The €800m Dutch pension fund of publishing company Reed Elsevier (SPEO) is to liquidate itself and join PGB, the €20bn scheme for the printing industry, at year-end. 

In a letter to its participants, the board said it took the decision following a survey on its future, which concluded that continuing as an independent scheme would not be in its best interests.

It said the number of active participants in the relatively small scheme was decreasing, which would lead to falling income from contributions while costs continued to rise.

According to the pension fund, the employer agreed with its central works council (COR) to introduce a new pension plan that the scheme could not implement properly.

The company, which declined to reply to questions about the details of its new scheme, has been pushing for individual defined contribution arrangements since 2013.

The Stichting Pensioenfonds Elsevier-Ondernemingen has 1,700 active participants, as well as an equal number of pensioners.

The scheme’s board and the employer have been at loggerheads over future pension arrangements for some time.

The employer – recently re-named the Relx Group – had indicated for several years that it wanted to get rid of its Dutch pension fund.

SPEO’s proposals to introduce collective defined contribution arrangements were rejected by the company, which argued that this would not fit witin its human resources policy.

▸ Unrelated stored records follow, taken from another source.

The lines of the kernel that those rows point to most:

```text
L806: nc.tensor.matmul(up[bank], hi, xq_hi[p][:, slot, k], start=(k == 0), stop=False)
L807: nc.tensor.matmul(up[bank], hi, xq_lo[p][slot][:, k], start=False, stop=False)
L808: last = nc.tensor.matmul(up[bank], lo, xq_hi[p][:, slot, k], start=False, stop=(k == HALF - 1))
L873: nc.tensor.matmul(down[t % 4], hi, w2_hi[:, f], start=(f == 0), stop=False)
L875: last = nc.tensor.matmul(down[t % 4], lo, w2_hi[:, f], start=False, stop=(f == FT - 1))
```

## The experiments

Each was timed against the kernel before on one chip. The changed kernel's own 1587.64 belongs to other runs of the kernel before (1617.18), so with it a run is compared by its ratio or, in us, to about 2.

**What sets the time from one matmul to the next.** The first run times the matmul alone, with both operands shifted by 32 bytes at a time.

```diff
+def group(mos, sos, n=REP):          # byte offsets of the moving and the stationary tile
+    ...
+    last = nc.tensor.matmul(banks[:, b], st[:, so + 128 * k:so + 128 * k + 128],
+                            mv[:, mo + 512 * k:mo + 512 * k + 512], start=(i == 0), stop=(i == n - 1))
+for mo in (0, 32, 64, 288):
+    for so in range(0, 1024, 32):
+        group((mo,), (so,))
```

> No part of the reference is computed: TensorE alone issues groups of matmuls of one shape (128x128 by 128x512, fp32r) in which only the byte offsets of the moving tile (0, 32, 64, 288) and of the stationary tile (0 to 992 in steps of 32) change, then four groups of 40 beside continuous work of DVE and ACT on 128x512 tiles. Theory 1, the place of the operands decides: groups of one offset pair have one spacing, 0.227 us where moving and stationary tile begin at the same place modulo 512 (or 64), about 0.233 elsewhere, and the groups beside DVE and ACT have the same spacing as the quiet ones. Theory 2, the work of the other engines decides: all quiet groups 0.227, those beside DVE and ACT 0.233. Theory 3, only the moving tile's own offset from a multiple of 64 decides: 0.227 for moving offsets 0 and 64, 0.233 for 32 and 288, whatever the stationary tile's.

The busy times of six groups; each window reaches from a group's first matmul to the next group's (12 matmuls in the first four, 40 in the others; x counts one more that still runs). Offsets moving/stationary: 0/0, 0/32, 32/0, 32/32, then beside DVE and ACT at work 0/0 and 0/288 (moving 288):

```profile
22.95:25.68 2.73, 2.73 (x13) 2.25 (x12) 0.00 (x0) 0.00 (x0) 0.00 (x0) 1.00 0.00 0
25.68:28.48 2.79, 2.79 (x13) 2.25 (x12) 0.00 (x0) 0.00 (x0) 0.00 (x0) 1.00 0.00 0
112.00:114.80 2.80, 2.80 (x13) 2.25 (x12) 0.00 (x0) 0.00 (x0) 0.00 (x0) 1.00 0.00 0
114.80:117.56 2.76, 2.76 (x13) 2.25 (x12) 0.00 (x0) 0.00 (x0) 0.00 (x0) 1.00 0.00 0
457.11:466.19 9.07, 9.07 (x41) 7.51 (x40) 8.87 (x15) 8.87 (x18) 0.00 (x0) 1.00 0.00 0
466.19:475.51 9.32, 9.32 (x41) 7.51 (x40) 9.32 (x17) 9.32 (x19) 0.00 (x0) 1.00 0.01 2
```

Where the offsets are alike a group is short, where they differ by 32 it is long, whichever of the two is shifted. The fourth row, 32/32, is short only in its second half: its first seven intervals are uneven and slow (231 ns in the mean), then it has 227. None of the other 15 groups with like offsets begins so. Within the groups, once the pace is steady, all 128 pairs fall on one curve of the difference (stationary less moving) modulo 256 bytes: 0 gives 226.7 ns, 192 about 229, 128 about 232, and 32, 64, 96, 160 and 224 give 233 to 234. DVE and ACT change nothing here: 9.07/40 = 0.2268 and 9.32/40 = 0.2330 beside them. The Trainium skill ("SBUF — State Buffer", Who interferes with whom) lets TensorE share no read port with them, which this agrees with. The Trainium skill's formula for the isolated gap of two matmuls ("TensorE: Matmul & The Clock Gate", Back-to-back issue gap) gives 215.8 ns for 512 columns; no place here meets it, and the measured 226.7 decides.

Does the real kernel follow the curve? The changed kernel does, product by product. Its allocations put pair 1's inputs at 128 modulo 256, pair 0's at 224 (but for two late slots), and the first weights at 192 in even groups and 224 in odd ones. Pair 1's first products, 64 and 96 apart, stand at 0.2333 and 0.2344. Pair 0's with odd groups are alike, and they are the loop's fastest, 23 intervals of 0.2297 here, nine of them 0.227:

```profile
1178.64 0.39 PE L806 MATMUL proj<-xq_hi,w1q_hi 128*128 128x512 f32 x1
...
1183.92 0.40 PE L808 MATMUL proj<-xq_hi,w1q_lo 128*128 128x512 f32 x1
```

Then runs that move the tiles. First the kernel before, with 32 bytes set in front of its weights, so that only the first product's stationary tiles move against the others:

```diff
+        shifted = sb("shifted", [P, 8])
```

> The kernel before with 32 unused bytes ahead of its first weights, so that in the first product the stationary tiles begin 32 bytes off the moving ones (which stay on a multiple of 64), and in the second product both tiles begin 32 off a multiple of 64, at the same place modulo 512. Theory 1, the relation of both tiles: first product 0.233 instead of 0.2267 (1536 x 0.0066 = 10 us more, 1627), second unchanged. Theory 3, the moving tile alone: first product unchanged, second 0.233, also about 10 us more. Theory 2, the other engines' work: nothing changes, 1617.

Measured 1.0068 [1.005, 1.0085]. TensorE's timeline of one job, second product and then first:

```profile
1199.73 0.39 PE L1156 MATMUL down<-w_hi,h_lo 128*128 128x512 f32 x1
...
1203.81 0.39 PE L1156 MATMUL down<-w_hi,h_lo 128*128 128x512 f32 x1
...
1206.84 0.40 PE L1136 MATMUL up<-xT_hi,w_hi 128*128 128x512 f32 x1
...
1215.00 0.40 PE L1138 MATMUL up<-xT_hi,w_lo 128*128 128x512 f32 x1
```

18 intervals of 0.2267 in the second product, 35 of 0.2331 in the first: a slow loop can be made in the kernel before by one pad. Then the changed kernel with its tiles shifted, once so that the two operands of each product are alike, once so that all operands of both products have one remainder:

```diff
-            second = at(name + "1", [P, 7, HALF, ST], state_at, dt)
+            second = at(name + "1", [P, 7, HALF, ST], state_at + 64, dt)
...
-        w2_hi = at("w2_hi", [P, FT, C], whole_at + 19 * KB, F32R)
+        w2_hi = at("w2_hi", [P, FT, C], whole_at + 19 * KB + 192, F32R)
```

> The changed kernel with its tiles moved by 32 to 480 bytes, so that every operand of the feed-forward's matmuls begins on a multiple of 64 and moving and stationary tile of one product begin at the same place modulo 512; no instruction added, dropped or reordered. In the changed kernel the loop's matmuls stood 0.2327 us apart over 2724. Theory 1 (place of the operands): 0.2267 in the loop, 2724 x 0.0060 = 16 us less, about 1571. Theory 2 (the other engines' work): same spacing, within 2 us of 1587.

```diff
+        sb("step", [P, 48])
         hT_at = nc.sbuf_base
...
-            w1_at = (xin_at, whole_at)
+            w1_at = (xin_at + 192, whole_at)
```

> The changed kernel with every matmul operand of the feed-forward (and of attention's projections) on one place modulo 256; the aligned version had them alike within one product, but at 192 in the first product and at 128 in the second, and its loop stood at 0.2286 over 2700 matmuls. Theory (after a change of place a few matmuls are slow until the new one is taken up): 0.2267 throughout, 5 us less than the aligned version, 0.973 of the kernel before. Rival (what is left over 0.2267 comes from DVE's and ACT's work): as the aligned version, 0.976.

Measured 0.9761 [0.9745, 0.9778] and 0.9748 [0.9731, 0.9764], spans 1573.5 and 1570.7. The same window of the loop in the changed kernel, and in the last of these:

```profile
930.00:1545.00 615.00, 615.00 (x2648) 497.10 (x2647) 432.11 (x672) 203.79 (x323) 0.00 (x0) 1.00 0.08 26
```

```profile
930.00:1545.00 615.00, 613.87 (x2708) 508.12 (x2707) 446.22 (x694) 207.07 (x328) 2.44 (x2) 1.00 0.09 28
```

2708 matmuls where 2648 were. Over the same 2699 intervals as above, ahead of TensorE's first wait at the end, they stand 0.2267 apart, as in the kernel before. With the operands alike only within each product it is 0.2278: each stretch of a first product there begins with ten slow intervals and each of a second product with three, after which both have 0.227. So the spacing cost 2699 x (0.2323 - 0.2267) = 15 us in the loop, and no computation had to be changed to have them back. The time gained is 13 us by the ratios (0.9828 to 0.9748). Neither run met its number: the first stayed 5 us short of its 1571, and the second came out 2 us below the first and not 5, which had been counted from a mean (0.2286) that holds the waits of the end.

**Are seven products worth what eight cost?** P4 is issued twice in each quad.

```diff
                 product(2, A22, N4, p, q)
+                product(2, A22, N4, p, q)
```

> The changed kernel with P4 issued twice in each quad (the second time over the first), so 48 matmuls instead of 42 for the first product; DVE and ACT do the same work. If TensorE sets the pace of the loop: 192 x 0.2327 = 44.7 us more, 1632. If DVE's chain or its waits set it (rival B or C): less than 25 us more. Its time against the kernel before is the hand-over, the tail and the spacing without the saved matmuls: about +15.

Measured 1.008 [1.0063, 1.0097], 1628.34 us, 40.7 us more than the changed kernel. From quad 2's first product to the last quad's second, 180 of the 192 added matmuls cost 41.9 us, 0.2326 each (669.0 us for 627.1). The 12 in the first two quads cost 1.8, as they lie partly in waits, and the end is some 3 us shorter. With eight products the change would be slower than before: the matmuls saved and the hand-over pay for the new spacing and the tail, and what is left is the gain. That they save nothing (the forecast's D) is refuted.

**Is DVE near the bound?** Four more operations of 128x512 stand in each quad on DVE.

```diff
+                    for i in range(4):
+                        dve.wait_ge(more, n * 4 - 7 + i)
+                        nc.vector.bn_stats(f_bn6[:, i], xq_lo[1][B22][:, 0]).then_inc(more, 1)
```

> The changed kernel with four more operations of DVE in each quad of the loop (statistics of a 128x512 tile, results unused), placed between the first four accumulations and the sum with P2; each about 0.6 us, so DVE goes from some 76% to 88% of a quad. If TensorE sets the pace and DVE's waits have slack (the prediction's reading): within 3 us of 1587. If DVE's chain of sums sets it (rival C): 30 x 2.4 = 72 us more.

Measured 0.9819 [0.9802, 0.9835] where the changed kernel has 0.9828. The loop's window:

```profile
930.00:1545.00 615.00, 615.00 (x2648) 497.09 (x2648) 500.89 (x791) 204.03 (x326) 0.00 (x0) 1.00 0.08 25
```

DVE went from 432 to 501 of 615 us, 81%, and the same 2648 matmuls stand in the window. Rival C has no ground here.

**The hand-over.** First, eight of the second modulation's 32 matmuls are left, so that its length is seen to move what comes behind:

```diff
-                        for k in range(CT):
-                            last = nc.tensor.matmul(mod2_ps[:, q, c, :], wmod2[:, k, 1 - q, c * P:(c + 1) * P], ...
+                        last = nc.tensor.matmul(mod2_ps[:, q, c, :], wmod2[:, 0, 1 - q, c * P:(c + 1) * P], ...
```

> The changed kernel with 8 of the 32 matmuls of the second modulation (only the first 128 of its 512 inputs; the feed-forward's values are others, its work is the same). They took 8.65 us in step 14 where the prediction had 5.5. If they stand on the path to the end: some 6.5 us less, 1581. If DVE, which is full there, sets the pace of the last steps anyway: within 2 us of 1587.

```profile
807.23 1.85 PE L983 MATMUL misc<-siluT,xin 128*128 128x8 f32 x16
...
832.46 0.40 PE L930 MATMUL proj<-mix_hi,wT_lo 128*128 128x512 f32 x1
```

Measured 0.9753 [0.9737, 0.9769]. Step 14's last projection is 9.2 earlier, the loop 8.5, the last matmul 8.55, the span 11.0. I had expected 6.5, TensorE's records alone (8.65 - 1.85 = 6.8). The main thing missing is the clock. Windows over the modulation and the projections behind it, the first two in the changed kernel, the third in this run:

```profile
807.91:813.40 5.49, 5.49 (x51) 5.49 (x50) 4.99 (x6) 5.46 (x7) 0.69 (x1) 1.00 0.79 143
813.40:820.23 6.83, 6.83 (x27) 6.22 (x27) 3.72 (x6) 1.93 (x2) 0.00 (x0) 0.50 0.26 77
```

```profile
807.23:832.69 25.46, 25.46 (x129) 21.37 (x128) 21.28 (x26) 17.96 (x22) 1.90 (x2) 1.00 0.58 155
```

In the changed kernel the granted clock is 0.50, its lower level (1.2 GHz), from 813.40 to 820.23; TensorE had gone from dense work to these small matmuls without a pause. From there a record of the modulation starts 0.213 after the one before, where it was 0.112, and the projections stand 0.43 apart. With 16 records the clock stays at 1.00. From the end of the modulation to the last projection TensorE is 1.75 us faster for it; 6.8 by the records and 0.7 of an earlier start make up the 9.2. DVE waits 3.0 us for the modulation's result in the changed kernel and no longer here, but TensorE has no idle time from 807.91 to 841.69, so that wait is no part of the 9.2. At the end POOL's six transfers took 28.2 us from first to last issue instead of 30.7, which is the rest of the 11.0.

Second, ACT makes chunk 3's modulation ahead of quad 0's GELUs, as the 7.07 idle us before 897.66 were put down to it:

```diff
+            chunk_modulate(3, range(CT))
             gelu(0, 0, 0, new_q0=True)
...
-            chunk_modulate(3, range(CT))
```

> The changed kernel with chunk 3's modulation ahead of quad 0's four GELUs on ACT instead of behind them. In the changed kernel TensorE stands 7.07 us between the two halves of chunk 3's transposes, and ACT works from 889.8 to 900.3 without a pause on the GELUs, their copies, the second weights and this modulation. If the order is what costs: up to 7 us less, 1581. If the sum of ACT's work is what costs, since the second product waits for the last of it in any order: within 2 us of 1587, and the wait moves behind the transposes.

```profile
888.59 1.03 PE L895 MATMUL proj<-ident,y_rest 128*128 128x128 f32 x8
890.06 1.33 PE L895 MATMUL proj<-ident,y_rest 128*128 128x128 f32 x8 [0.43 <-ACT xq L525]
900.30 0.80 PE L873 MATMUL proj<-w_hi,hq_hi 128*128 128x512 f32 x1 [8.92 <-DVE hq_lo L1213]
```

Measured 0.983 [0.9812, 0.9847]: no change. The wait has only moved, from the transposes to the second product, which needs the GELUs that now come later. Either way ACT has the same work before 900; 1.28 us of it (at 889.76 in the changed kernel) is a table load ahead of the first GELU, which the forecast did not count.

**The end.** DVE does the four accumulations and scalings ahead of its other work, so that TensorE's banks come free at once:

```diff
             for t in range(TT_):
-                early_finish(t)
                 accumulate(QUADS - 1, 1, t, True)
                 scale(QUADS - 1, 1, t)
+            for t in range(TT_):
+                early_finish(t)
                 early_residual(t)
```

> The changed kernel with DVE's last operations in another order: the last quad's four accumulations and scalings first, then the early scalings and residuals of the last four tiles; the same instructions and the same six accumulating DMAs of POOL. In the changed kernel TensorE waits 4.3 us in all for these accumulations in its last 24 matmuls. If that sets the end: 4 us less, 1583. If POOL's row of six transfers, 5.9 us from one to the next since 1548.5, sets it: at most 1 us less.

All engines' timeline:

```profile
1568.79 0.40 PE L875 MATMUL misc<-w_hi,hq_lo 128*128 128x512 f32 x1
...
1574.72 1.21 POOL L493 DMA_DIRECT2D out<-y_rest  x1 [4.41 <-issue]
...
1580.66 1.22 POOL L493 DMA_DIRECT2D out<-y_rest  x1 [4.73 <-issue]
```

Funding at the Elsevier scheme, 97.1% at the end of July, is lower than PGB’s coverage, which stood at 103.1% at August-end.

However, according to the board, the employer has promised to plug the funding gap at the end of this year.

Filling the current difference in coverage would require an additional contribution of €50m.

The pension fund said it refrained from placing its pension plan with an insurer, “as this would be too expensive”. 

It added that it had also been in merger talks with another industry-wide scheme.

However, it declined to reveal the pension fund’s name.